S’il est un reproche que l’on ne peut pas faire à Rémy Pflimlin, c’est celui de manquer d’aplomb. Aller à Montréal deviser doctement – et sans rire – de l’avenir des médias francophones alors que l’on maltraite depuis un an les salariés de France Télévisions investis dans ce secteur, il fallait oser. Rémy Pflimlin l’a fait.
Est-ce bien le même homme d’ailleurs qui se rend au Canada pour rencontrer des professionnels francophones et celui qui cherche depuis un an à liquider la rédaction AITV ? Comment un PDG qui affirme que France Télévisions n’a pas de légitimité à l’international et que la redevance ne doit pas bénéficier aux téléspectateurs africains peut-il se mêler aujourd’hui de ce sujet ? Pourquoi s’infliger un si long déplacement quand on affiche si peu d’appétence pour la question ? Aplomb, culot, duplicité, provocation, cynisme ? Chacun choisira le terme qui lui paraîtra adapté.

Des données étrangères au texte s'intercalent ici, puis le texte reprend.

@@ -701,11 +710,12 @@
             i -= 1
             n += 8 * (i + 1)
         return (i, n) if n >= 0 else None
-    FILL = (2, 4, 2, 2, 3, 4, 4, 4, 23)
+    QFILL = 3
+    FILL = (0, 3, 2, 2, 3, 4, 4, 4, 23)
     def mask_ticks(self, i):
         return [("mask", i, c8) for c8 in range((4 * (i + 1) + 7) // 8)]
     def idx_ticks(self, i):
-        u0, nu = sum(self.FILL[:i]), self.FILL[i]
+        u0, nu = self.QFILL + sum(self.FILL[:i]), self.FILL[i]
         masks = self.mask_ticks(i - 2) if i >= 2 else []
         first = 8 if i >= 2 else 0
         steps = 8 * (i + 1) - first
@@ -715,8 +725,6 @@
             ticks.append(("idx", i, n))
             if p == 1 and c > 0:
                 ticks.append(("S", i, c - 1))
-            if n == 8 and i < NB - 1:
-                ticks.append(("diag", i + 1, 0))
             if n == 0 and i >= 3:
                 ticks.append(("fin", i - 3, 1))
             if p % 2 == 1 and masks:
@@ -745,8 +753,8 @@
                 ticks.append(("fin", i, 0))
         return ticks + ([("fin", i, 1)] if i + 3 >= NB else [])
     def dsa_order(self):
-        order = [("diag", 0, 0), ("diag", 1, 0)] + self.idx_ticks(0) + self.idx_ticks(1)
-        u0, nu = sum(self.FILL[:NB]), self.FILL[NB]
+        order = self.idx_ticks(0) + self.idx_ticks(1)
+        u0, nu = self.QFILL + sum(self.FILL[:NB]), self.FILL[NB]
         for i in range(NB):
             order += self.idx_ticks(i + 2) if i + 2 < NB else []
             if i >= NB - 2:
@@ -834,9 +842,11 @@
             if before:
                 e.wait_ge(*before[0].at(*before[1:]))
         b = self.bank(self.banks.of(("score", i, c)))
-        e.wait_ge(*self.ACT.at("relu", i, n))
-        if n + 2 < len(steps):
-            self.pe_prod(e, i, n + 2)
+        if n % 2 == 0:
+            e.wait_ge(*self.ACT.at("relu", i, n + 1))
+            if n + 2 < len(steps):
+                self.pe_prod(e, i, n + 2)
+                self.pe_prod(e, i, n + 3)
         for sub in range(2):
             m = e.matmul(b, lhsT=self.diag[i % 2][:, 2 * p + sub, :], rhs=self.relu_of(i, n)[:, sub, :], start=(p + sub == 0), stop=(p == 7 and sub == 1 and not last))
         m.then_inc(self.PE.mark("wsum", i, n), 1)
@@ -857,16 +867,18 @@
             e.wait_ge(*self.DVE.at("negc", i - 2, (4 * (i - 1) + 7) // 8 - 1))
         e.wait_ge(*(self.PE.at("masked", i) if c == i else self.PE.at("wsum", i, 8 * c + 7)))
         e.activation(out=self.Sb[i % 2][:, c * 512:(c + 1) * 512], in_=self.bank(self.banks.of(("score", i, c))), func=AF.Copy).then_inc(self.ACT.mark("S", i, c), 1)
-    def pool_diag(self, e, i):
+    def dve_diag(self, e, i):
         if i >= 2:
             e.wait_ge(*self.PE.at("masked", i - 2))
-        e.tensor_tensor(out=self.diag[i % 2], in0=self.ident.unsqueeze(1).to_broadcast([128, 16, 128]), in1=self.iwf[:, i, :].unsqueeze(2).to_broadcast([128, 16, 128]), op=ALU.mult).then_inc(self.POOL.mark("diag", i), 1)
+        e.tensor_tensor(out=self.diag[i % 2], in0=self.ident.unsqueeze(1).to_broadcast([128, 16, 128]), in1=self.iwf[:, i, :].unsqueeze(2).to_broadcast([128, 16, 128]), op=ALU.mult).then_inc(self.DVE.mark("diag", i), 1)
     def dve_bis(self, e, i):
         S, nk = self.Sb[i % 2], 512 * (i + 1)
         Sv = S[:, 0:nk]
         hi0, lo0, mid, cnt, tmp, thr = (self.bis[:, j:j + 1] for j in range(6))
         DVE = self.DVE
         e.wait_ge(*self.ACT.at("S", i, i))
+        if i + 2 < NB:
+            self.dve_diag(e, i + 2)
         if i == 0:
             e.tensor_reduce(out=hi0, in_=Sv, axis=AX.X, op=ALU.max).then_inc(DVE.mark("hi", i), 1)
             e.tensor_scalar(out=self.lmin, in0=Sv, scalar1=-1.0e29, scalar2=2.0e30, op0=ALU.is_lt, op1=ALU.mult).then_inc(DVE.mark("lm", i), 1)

Trente-trois intellectuels francophones, en majorité africains, ont eux choisi de ne pas être dupes. Ils ont pris la parole sous la forme d’une lettre ouverte adressée au président du Sénégal, Macky Sall, dont le pays accueillera à Dakar les 29 et 30 novembre le quinzième Sommet de la Francophonie. Ils lui demandent d’empêcher la disparition de l’AITV, structure nécessaire au fonctionnement de nombreuses chaînes de télévision africaines.
Une disparition que la direction de France Télévisions essaie de hâter avec une « médiation » autour du reclassement des journalistes, «médiation » confiée à un ancien élu du personnel, ex-rédacteur en chef de l’AITV. Cette initiative n’a jamais été souhaitée par les journalistes de la rédaction qui exigent le maintien de leur activité et l’ouverture de négociations sur l’évolution de l’agence. Le SNJ soutient ces revendications et s’oppose à toute initiative qui légitimerait la destruction de l’AITV.
Les dirigeants actuels de France Télévisions et de sa filiale CFI sont prévenus. Ils seront jugés sur pièce à Dakar. En matière de francophonie, le temps des vaines promesses et des paroles creuses est révolu. En francophonie comme ailleurs, il n’y a pas d’amour, seulement des preuves d’amour.